The Supreme Court is expected to hand down its ruling in June 2004.
The merits of the case, however, have in part been overshadowed by Justice Scalia's close friendship with the Vice President.
The Sierra Club, citing a January 2004 hunting trip the two took together with several other friends, called on Scalia to refuse himself from the case.
The environmental group, which has been a vocal critic of the Bush administration, said the trip raised legitimate questions about the justice's impartiality in the case.
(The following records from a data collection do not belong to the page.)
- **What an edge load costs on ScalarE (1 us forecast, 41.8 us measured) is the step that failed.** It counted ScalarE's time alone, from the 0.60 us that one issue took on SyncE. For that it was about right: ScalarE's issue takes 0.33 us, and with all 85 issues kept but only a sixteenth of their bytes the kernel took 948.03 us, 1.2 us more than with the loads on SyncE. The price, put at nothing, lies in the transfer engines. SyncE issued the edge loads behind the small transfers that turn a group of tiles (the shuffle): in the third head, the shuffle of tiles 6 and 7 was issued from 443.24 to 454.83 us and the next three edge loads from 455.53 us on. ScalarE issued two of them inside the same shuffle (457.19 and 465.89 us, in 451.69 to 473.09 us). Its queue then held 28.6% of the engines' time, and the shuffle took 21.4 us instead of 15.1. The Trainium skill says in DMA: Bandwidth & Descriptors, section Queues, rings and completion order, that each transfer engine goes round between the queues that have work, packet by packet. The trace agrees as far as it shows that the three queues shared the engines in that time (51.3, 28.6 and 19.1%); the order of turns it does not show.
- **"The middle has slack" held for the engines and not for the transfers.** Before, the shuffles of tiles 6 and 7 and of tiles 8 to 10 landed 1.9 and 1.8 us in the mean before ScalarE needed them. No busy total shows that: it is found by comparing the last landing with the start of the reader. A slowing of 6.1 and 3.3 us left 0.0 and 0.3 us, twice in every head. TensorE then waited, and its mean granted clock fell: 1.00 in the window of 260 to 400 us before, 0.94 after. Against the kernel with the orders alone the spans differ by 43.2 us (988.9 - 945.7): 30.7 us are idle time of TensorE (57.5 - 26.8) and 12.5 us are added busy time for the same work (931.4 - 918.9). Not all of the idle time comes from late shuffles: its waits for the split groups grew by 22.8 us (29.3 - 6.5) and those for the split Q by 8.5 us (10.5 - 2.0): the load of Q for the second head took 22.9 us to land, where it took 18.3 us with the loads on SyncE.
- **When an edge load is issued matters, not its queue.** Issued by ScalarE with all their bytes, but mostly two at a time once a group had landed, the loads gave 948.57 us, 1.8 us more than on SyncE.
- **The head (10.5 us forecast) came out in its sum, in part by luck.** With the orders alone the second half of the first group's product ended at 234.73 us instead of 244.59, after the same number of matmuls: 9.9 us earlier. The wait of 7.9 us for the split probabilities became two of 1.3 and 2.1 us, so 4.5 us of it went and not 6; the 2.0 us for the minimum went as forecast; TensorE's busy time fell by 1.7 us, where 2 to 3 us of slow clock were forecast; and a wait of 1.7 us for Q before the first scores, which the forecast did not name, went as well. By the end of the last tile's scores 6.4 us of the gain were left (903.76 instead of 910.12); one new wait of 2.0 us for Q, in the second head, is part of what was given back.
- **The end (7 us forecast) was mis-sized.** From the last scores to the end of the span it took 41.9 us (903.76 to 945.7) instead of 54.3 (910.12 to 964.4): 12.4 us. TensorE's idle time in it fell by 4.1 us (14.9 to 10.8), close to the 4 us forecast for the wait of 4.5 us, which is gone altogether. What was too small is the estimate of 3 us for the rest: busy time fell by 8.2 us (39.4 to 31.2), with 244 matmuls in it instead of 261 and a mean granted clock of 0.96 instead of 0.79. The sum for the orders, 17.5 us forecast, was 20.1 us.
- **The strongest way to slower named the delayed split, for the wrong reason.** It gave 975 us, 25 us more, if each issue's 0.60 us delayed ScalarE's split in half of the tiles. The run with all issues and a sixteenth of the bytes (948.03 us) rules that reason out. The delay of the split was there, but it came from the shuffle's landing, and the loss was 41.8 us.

Judicial Watch said it did not believe there was enough evidence for recusal.
In an unprecedented 21 page memorandum released last month, Scalia provided many of the missing details of the trip and defiantly refused to remove himself from the case.
"The question simply put, is whether someone who thought I could decide this case impartially despite my friendship with the Vice President would reasonably believe that I cannot decide it impartially because I went hunting with that friend and accepted an invitation to fly there with him on a government plane," Scalia wrote. "If it is reasonable to that a Supreme Court Justice can be bought so cheap, the nation is in deeper trouble than I had imagined."
The Sierra Club said Scalia missed the point and added that if specific details had been provided regarding the trip when the issue first surfaced, they might never have requested the recusal.
The Bush administration is also appealing a lower court decision that ruled it violated the Freedom of Information Act when it refused to turn over documents from federal agencies regarding their role in the energy task force.
In response to a legal challenge by Judicial Watch and the Natural Resources Defense Council (NRDC), a judge ordered the Energy Department in February 2002 to turn over such records - last March another federal judge found the response to that first order was inadequate.
"The administration should stop wasting taxpayer dollars appealing and delaying, but instead come clean with the information," said NRDC senior attorney Sharon Buccino. "Some information can certainly be protected but the administration should not continue to hide what the law says it cannot."